A system of n qubits is the space formed by the n-fold tensor product of the space of each qubit. Rather than write, say, |a⟩⊗|b⟩, where a and b are 0 or 1, we write |ab⟩. To return to our example of four qubits, the basis vectors for this 16 dimensional space are,

   |0000⟩, |0001⟩, |0010⟩, |0011⟩, ...
through all 16 combinations of four zero and ones. A general vector in the system is the superposition of these 16 basis states so that the sum of the squares of the weights is unity.

Let us return to the AND operator,

    AND(x,y,z) = (x,y,z+xy)
We write this as a matrix on C8. First, here is the action of the operator on the basis vectors,
    |000⟩ → |000⟩
    |001⟩ → |001⟩
    |010⟩ → |010⟩
    |011⟩ → |011⟩

    |100⟩ → |100⟩
    |101⟩ → |101⟩
    |110⟩ → |111⟩
    |111⟩ → |110⟩
Then we write down a matrix U which implements this mapping,
         | 1 0 0 0   0 0 0 0 |
         | 0 1 0 0   0 0 0 0 |
         | 0 0 1 0   0 0 0 0 |
         | 0 0 0 1   0 0 0 0 |
   AND = |                   |
         | 0 0 0 0   1 0 0 0 |
         | 0 0 0 0   0 1 0 0 |
         | 0 0 0 0   0 0 0 1 |
         | 0 0 0 0   0 0 1 0 |
This is the matrix for the quantum (reversible) AND gate.

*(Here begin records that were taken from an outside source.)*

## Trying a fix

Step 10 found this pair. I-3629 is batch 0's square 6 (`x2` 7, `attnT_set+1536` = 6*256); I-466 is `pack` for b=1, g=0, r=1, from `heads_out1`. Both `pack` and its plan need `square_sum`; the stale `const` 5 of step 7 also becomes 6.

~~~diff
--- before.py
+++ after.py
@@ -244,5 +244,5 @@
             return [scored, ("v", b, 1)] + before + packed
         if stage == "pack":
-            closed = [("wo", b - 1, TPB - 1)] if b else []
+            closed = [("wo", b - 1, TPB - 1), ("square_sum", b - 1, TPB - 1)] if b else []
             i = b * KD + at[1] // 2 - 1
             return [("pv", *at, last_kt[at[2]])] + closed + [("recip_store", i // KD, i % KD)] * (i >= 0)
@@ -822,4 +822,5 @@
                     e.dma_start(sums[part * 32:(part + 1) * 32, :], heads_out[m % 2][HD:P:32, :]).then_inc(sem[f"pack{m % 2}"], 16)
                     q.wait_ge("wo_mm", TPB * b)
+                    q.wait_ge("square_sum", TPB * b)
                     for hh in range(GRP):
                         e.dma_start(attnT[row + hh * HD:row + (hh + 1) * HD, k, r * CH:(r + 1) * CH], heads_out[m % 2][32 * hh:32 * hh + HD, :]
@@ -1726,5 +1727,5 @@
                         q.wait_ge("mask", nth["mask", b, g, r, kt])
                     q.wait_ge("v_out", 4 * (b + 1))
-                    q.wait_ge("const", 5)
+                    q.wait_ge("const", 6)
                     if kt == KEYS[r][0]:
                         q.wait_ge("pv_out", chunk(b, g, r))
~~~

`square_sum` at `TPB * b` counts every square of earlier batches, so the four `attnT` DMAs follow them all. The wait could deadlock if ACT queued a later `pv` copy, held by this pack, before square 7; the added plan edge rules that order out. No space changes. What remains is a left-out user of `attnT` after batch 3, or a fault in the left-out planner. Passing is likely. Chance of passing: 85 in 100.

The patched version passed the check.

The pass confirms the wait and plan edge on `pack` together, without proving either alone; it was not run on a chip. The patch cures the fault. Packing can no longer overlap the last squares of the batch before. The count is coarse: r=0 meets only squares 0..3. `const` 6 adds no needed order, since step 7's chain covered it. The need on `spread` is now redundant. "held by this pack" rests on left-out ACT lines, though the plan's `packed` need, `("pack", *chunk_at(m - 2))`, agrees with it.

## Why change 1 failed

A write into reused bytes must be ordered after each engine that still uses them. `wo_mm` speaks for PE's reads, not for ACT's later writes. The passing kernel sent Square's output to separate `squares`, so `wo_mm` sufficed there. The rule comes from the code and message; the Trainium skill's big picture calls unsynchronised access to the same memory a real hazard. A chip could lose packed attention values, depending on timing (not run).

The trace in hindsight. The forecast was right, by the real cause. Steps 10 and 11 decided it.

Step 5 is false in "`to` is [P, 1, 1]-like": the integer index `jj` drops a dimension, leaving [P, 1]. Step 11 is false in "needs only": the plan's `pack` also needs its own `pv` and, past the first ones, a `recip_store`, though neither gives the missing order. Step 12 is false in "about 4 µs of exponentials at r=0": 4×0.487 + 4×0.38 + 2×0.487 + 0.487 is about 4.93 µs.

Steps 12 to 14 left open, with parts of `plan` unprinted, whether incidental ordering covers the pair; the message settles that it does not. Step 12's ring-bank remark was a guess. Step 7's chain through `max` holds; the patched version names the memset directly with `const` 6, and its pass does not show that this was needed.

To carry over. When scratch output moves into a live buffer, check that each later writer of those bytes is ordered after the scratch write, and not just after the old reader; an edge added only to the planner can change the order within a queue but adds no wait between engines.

In a system of n qubits, where we wish to apply AND to the last three, use the tensor product of AND and identity matrices. The result matrix U represents the operator I on the first n-3 spaces, and AND on the space of the last 3 qubits, hence,

   U = I ⊗ I ⊗ ... ⊗ I ⊗ AND
Each I is 2 by 2. The n-3 fold tensor of them is a 2(n-3) by 2(n-3) identity. Substitute in the AND matrix for each 1 entry, and an 8 by 8 zero matrix for each 0 entry.

Exercise: Demonstrate this with a small example. Either a 4 or 5 qubit system with AND applied to the last 3 qubits.

To operate on an arbitary three qubits out of the n, mentally we can consider swapping qubits until the three are in the last positions, applying U and then swapping them back. The details we leave to a good symbolic algebra package. To swap qubits, take the reverse identity,

     | 0 1 |
     | 1 0 |
which swaps two coefficients, and tensor it with and identity matrix, so that it swaps entire spaces,
     | 0 0 1 0 |
     | 0 0 0 1 |
     | 1 0 0 0 |
     | 0 1 0 0 |
( revI ⊗ I ). We then tensor this with identity matrices for the unaffected qubits to get the action on the n qubit space.